- [ABOUT THIS TASK] Each line below containing the word "rece" needs to be shown.

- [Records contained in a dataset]
# # # # #

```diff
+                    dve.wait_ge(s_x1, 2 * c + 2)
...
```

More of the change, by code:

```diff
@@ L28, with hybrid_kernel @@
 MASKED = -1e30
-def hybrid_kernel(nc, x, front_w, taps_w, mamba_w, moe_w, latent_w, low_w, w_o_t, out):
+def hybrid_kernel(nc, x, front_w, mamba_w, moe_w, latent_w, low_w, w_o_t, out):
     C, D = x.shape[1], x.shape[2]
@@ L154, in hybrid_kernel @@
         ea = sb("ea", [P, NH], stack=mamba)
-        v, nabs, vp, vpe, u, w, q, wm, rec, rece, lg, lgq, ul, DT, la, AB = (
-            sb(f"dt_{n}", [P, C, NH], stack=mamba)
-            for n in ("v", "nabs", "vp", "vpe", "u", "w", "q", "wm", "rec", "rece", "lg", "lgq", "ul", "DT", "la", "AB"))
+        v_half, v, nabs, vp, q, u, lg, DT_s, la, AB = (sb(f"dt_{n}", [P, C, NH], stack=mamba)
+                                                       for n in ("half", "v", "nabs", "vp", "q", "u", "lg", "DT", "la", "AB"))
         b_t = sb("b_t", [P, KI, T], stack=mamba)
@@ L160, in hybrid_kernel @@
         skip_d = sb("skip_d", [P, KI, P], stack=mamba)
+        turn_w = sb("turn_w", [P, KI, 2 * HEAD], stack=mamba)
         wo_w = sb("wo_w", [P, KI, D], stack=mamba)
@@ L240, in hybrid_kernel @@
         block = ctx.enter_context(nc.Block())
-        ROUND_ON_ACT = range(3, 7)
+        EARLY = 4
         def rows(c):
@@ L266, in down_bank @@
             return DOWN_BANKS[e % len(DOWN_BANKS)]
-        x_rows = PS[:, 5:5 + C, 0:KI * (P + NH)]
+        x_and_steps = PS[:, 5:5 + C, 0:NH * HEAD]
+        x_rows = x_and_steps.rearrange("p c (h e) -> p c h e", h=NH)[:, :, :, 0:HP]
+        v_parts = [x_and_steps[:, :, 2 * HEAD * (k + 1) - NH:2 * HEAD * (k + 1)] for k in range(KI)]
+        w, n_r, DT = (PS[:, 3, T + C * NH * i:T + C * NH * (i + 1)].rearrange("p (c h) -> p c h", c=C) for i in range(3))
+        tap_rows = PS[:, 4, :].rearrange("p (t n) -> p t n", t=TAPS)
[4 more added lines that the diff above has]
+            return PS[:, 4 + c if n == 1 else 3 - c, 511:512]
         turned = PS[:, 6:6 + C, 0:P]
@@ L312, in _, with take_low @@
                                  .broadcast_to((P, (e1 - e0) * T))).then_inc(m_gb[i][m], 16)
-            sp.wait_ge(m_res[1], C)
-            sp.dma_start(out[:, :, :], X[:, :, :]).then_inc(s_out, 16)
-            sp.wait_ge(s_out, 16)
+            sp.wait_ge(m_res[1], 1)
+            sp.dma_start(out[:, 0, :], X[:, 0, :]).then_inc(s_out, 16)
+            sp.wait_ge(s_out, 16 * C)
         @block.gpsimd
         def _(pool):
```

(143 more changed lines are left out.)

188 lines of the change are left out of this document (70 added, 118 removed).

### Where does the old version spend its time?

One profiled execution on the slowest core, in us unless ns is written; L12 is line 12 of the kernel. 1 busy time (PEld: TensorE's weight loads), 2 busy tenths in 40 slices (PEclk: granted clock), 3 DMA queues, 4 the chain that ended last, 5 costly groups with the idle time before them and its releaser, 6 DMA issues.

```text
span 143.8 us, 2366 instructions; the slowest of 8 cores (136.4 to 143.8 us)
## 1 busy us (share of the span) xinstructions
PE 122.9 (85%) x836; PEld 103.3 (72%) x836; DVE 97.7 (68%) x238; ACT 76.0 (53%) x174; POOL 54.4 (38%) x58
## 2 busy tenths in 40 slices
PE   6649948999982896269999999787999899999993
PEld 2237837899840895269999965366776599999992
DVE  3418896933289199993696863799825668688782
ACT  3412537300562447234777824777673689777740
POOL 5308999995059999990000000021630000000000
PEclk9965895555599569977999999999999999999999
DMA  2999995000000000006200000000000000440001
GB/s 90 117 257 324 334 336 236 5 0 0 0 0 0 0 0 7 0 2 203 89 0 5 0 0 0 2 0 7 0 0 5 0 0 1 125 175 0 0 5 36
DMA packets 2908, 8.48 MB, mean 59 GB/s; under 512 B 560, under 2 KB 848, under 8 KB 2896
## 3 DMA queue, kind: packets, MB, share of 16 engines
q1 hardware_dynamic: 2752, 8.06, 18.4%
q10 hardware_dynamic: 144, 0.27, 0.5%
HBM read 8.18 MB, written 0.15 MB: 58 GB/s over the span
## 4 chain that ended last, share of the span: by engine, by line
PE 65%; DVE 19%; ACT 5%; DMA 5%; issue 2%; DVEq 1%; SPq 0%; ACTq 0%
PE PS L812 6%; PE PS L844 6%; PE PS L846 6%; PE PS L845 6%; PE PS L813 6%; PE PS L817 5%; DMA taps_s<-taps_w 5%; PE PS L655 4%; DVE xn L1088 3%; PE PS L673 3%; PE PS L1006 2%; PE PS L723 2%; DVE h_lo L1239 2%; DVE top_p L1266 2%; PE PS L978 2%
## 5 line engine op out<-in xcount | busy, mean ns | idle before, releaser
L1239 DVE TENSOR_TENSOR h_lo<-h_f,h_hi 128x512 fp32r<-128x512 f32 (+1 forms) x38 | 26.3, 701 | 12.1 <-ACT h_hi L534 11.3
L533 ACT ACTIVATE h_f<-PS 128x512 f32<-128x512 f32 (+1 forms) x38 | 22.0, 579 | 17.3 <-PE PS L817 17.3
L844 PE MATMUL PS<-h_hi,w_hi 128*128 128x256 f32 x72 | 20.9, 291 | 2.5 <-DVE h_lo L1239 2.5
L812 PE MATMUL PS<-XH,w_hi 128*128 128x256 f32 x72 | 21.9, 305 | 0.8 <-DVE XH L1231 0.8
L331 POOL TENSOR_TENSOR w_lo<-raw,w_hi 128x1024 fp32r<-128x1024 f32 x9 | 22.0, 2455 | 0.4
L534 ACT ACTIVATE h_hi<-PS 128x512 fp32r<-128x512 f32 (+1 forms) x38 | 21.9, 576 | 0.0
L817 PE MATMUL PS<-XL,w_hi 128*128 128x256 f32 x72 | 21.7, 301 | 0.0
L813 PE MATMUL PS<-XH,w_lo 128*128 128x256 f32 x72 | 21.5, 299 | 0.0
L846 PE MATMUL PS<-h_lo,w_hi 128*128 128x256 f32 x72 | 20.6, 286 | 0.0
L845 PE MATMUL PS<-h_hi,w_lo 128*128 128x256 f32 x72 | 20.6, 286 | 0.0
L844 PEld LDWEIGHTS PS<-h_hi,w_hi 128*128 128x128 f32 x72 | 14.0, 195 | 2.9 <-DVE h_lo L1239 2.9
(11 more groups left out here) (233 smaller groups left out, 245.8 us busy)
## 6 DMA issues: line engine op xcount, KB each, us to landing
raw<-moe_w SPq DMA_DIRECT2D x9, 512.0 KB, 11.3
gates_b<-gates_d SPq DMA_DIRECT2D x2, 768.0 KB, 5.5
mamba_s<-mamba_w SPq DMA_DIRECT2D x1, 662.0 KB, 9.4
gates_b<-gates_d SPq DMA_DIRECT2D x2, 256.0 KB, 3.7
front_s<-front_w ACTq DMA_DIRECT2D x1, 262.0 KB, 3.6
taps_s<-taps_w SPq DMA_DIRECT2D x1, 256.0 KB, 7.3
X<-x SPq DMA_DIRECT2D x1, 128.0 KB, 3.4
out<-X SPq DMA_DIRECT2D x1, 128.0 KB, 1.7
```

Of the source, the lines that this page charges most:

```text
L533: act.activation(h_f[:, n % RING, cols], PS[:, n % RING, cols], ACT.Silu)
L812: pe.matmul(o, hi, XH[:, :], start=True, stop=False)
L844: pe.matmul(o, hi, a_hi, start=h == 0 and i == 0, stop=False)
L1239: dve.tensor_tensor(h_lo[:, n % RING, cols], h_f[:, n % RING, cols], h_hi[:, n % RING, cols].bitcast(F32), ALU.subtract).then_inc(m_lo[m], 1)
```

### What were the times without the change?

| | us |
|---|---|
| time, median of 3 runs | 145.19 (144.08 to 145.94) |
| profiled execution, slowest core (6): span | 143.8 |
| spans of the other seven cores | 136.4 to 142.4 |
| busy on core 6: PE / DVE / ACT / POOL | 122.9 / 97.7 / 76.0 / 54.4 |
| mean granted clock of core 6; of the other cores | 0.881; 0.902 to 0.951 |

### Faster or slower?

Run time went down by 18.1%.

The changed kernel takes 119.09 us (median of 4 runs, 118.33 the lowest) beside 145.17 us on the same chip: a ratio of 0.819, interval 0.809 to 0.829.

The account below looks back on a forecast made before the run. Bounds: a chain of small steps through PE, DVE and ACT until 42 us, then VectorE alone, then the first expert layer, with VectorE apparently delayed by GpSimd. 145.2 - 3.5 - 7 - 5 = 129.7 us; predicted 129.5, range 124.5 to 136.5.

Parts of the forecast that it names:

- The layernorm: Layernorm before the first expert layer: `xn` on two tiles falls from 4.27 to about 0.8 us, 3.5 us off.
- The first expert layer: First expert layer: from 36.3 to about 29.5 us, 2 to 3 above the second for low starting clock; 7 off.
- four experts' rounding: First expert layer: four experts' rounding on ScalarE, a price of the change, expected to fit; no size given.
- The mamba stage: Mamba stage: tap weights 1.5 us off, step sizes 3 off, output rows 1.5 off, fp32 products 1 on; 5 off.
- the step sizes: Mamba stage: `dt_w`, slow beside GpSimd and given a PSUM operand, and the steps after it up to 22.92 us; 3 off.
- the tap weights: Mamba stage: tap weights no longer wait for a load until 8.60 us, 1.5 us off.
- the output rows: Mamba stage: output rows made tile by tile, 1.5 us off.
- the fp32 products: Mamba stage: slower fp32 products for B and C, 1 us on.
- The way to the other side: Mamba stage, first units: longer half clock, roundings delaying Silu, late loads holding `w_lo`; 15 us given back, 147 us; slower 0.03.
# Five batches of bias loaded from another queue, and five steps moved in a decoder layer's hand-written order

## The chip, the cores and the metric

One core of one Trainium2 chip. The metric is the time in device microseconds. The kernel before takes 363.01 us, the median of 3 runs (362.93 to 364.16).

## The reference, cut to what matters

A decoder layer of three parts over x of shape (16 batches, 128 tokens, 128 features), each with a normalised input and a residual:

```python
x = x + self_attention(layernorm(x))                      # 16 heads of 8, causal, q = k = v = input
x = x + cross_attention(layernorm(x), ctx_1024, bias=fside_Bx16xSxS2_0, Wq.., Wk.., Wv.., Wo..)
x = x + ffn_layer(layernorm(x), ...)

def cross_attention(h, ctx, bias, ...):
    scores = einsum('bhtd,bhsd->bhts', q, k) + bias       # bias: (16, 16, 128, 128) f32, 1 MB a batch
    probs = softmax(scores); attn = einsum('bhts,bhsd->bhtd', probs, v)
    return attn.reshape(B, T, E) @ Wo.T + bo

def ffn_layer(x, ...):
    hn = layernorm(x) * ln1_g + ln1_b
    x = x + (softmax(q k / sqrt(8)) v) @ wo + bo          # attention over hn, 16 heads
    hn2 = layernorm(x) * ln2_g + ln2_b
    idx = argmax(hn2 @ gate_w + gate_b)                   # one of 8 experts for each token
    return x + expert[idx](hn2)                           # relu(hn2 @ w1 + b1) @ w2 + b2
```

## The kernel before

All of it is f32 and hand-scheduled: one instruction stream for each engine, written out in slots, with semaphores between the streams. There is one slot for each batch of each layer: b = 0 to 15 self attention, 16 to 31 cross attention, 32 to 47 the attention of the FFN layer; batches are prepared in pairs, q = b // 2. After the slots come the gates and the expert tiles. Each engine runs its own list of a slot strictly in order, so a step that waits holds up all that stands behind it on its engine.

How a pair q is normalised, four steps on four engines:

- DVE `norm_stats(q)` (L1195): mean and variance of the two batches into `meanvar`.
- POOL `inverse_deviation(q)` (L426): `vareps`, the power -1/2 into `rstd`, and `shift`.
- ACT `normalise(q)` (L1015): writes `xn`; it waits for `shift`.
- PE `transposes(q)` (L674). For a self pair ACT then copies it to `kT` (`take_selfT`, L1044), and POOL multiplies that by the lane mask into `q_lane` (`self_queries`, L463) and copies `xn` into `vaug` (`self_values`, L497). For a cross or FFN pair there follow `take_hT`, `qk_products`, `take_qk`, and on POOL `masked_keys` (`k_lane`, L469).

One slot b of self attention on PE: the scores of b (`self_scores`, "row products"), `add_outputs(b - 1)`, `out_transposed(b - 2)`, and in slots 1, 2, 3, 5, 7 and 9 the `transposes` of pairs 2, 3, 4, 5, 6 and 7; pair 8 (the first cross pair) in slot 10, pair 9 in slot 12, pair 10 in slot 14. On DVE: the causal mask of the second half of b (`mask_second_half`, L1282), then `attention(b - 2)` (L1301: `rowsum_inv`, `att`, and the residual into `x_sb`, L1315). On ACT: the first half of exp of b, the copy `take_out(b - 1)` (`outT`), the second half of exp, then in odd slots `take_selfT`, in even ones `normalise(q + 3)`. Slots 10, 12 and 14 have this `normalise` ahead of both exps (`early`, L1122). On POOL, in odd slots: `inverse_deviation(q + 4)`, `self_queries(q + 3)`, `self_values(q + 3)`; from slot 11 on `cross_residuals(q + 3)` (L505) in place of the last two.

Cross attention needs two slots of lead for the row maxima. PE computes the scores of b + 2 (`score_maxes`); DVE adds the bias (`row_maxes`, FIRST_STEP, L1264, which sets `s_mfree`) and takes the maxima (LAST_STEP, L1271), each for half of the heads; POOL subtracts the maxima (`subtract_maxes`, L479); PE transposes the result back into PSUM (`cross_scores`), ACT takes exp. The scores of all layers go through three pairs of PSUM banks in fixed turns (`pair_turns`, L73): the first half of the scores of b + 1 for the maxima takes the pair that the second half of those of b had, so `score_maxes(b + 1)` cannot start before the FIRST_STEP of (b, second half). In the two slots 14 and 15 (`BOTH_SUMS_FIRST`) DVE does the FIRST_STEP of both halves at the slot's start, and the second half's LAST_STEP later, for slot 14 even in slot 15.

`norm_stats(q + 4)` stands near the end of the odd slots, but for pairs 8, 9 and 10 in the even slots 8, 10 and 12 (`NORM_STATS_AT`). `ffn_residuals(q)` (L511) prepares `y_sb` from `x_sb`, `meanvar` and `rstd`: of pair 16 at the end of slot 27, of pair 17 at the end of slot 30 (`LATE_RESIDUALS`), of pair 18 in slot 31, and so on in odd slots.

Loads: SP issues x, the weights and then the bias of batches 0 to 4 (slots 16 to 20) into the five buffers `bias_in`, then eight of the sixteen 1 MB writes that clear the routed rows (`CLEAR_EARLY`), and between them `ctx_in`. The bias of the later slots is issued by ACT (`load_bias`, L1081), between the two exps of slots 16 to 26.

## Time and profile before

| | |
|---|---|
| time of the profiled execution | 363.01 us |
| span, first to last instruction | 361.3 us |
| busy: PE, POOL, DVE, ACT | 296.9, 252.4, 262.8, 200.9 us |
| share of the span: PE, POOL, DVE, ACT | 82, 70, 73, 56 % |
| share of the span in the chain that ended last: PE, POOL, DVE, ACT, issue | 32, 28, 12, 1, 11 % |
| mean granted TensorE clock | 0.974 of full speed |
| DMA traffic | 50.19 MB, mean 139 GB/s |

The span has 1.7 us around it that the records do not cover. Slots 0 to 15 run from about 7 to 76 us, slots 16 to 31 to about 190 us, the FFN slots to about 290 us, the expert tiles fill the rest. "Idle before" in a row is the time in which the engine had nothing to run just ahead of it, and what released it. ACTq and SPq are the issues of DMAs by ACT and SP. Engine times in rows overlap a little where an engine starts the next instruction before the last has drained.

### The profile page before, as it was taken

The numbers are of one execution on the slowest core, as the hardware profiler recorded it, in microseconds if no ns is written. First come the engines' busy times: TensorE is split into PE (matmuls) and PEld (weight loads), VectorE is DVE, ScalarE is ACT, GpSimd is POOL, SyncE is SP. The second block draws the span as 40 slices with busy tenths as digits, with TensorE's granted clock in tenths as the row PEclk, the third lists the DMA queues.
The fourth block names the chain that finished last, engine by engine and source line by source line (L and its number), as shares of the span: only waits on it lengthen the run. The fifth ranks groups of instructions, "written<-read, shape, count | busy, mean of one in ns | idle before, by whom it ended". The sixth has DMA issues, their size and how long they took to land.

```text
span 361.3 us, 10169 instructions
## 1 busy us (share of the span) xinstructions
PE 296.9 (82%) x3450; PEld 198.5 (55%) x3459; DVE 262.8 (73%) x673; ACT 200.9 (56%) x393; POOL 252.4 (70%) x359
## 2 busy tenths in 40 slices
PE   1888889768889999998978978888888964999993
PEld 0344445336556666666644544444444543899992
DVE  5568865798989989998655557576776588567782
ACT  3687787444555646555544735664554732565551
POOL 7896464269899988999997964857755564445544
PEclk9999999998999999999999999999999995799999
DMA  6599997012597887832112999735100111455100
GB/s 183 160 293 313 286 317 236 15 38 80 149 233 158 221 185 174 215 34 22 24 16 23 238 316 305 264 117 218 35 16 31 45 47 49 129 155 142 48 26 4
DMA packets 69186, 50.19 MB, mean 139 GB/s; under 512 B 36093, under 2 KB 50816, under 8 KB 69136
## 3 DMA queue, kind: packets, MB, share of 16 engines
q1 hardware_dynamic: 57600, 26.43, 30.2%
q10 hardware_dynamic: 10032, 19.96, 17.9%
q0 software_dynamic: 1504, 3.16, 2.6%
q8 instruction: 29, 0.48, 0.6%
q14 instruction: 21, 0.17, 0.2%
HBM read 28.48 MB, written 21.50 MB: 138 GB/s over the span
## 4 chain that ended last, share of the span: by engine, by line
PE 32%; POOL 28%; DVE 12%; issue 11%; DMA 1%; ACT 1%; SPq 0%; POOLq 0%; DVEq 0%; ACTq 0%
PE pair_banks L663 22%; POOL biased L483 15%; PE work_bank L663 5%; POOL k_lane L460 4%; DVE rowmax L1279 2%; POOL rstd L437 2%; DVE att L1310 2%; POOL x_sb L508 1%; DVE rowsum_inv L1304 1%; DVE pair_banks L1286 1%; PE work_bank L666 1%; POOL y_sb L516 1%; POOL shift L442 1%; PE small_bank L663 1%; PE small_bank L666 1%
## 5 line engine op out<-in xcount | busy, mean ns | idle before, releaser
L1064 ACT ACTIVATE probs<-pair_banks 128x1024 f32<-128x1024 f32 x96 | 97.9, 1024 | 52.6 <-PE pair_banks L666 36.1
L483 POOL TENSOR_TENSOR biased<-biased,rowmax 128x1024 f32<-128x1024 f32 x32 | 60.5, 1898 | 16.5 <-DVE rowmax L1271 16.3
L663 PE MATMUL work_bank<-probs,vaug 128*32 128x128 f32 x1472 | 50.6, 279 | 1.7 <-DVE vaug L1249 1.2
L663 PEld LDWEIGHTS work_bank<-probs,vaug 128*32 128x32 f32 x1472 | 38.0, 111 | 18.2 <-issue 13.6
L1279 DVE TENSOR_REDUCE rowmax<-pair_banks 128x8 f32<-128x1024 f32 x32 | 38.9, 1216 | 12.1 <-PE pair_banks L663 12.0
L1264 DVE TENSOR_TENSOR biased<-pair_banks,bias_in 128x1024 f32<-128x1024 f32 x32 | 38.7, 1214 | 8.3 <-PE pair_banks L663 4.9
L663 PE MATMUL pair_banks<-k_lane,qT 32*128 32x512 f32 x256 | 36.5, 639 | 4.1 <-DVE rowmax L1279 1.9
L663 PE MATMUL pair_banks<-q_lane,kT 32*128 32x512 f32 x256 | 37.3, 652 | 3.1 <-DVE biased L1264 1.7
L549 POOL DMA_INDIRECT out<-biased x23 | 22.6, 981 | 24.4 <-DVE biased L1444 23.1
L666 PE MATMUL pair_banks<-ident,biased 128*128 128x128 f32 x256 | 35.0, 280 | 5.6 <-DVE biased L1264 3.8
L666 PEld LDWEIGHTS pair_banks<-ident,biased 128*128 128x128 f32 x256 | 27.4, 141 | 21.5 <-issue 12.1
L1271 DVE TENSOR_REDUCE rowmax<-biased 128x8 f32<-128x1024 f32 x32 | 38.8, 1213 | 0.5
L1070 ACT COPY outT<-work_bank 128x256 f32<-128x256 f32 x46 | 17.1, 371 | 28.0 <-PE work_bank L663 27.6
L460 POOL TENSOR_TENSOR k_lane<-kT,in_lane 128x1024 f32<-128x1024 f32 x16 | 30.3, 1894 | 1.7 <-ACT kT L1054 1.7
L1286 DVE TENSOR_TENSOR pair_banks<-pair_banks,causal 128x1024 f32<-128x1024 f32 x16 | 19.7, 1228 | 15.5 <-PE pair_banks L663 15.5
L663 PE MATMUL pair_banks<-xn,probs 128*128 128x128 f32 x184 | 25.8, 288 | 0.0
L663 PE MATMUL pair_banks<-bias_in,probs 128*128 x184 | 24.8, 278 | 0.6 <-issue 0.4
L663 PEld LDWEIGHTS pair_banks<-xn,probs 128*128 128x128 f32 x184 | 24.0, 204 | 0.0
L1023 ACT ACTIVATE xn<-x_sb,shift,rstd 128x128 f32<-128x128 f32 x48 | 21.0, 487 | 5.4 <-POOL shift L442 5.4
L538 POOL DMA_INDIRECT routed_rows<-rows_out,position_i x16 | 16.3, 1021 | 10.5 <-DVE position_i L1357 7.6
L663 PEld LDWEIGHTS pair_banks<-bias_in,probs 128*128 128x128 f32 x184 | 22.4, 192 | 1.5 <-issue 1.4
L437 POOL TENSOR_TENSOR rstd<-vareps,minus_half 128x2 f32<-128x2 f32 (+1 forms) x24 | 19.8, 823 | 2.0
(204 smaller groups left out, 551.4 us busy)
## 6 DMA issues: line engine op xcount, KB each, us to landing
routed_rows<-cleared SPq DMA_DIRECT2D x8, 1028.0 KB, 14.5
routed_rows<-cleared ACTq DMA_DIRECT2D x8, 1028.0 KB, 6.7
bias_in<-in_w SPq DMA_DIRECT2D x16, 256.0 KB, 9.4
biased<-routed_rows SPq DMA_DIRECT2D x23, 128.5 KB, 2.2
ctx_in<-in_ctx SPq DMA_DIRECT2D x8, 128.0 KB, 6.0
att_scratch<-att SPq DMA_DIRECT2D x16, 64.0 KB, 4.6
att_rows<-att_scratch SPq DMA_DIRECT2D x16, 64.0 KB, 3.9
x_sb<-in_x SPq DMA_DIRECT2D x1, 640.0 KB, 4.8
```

# # # # #

- [SOLVED EXERCISE]
-        v, nabs, vp, vpe, u, w, q, wm, rec, rece, lg, lgq, ul, DT, la, AB = (
-            for n in ("v", "nabs", "vp", "vpe", "u", "w", "q", "wm", "rec", "rece", "lg", "lgq", "ul", "DT", "la", "AB"))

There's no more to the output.